━━ Data records
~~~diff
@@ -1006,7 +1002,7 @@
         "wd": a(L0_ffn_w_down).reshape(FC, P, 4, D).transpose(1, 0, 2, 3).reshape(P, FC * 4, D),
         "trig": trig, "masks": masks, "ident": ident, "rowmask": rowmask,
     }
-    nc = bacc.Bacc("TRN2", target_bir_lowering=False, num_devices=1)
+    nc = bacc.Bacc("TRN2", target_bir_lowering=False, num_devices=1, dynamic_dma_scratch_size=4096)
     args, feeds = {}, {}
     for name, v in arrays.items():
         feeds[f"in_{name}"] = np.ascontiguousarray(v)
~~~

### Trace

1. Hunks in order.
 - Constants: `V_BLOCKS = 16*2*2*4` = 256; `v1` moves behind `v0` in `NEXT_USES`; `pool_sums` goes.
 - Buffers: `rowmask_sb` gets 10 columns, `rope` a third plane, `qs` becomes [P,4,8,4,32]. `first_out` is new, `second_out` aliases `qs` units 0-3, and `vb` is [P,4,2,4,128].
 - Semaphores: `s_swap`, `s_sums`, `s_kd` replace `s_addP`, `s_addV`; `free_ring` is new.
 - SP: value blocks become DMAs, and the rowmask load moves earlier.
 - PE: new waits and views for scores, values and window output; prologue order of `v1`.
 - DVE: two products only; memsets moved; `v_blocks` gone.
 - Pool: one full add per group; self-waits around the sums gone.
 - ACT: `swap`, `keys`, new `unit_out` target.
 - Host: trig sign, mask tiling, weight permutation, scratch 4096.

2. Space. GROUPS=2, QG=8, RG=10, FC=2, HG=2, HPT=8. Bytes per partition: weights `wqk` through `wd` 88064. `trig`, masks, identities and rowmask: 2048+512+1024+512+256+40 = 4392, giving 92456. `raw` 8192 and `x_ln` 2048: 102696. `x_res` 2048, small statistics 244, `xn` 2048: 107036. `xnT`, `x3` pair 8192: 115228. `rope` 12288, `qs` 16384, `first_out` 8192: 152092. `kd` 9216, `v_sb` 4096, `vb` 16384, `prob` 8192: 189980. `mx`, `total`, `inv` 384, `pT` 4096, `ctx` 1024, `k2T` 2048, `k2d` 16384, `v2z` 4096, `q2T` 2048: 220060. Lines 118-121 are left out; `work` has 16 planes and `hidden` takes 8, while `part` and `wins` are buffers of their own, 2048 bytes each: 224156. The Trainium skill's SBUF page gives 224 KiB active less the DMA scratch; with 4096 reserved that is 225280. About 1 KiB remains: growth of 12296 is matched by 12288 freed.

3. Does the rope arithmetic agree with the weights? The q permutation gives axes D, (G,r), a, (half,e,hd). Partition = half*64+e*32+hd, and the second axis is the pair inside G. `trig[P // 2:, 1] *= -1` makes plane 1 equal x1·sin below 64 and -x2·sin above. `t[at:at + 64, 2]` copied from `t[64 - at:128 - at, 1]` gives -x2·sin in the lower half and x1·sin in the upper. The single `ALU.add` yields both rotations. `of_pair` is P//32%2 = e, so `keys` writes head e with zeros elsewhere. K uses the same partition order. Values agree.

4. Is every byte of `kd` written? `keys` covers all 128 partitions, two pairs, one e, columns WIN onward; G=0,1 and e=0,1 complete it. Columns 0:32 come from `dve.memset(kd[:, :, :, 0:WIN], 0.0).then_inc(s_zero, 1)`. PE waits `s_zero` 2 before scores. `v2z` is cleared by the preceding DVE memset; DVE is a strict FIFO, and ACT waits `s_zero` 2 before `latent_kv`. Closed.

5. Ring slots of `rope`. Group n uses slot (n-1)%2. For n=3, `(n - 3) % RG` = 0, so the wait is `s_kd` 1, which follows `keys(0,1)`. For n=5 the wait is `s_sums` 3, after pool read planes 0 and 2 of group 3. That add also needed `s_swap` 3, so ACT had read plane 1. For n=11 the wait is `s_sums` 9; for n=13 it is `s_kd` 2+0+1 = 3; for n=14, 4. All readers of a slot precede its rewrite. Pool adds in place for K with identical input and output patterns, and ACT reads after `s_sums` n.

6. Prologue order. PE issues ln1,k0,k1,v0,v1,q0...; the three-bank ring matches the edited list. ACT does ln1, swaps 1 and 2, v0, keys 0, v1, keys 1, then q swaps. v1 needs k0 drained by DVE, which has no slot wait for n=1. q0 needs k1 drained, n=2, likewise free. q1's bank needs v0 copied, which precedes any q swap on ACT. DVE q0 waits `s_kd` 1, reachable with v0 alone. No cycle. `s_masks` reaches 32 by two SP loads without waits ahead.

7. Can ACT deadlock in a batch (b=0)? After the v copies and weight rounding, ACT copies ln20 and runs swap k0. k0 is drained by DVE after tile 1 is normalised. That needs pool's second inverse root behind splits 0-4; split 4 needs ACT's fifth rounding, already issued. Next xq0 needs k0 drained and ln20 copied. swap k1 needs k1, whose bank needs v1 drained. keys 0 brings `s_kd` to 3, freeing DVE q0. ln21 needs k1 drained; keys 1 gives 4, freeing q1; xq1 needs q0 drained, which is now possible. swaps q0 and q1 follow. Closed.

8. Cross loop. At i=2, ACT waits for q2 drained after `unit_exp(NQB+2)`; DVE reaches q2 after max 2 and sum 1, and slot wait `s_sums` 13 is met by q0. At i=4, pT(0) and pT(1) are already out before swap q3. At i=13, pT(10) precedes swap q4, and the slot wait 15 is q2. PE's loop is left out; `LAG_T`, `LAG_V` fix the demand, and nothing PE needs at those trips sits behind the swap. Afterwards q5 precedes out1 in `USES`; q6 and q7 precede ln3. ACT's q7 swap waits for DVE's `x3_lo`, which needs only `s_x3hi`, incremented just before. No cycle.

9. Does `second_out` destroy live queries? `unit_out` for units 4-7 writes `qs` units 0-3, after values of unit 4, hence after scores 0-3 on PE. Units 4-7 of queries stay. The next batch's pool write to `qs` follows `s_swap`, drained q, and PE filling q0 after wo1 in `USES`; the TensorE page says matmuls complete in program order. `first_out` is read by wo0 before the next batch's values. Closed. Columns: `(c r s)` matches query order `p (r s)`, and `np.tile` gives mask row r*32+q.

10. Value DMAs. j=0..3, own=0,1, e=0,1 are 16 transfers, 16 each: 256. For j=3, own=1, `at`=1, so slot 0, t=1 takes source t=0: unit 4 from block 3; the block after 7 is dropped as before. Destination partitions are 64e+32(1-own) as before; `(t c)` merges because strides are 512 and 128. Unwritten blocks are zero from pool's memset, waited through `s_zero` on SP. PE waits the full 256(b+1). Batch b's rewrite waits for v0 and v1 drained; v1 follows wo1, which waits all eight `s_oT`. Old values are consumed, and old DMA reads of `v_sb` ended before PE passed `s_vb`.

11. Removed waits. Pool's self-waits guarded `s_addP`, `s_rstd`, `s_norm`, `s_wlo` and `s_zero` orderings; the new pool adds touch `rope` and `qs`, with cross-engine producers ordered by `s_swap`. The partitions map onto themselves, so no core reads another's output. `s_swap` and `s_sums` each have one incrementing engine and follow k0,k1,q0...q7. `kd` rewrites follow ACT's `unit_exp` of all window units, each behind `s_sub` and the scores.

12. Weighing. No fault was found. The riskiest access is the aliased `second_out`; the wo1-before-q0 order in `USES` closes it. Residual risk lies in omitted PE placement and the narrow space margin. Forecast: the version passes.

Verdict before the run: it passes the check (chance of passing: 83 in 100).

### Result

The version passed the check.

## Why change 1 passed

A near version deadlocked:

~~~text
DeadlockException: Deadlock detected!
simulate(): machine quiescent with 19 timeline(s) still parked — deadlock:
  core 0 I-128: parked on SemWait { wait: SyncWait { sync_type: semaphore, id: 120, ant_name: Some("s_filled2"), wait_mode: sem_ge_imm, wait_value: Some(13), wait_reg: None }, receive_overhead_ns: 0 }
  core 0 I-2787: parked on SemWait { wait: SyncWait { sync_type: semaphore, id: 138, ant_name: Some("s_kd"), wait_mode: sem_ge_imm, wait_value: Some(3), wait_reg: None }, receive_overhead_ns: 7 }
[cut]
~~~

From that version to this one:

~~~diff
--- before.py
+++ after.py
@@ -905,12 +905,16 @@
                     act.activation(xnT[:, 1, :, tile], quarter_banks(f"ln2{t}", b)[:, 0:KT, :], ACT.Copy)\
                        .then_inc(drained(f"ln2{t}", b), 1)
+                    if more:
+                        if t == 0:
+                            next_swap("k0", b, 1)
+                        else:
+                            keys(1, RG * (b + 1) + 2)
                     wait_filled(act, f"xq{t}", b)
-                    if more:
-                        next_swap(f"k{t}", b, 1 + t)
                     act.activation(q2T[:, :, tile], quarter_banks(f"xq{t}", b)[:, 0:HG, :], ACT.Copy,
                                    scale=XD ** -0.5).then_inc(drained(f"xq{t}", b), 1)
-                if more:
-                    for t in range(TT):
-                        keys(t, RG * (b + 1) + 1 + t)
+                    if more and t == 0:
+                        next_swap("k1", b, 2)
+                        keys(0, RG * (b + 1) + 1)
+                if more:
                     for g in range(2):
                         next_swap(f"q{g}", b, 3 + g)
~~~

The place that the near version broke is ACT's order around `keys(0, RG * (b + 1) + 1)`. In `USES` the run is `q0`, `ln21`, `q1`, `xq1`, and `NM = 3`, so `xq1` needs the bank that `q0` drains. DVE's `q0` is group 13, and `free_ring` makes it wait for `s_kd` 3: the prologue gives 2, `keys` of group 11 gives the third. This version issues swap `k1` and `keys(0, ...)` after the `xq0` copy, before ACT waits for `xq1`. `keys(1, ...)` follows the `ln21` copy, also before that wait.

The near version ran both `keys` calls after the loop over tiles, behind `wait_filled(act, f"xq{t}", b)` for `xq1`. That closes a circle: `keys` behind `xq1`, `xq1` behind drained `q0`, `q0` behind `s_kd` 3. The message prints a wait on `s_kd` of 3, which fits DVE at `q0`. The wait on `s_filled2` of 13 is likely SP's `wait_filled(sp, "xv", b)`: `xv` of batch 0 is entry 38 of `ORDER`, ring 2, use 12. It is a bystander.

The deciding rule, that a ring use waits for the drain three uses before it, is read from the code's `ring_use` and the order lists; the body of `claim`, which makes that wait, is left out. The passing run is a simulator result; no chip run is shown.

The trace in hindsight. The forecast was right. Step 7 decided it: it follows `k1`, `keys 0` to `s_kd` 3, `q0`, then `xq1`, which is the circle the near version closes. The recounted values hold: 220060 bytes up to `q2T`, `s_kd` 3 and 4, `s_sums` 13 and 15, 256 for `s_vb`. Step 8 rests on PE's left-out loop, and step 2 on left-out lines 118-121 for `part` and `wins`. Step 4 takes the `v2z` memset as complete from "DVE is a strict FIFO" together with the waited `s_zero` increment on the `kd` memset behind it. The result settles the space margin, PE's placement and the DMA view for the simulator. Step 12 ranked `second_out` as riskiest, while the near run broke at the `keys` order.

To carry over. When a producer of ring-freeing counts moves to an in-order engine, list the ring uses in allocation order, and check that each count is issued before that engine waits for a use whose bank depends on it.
━━━━
### What to do:
In the listing above, start at the line with "- DVE: two products", go on through the line with "3. Does the", and copy each of those lines exactly; leave out all the rest.

### Your solution:
 - DVE: two products only; memsets moved; `v_blocks` gone.
 - Pool: one full add per group; self-waits around the sums gone.
 - ACT: `swap`, `keys`, new `unit_out` target.
 - Host: trig sign, mask tiling, weight permutation, scratch 4096.

2. Space. GROUPS=2, QG=8, RG=10, FC=2, HG=2, HPT=8. Bytes per partition: weights `wqk` through `wd` 88064. `trig`, masks, identities and rowmask: 2048+512+1024+512+256+40 = 4392, giving 92456. `raw` 8192 and `x_ln` 2048: 102696. `x_res` 2048, small statistics 244, `xn` 2048: 107036. `xnT`, `x3` pair 8192: 115228. `rope` 12288, `qs` 16384, `first_out` 8192: 152092. `kd` 9216, `v_sb` 4096, `vb` 16384, `prob` 8192: 189980. `mx`, `total`, `inv` 384, `pT` 4096, `ctx` 1024, `k2T` 2048, `k2d` 16384, `v2z` 4096, `q2T` 2048: 220060. Lines 118-121 are left out; `work` has 16 planes and `hidden` takes 8, while `part` and `wins` are buffers of their own, 2048 bytes each: 224156. The Trainium skill's SBUF page gives 224 KiB active less the DMA scratch; with 4096 reserved that is 225280. About 1 KiB remains: growth of 12296 is matched by 12288 freed.

3. Does the rope arithmetic agree with the weights? The q permutation gives axes D, (G,r), a, (half,e,hd). Partition = half*64+e*32+hd, and the second axis is the pair inside G. `trig[P // 2:, 1] *= -1` makes plane 1 equal x1·sin below 64 and -x2·sin above. `t[at:at + 64, 2]` copied from `t[64 - at:128 - at, 1]` gives -x2·sin in the lower half and x1·sin in the upper. The single `ALU.add` yields both rotations. `of_pair` is P//32%2 = e, so `keys` writes head e with zeros elsewhere. K uses the same partition order. Values agree.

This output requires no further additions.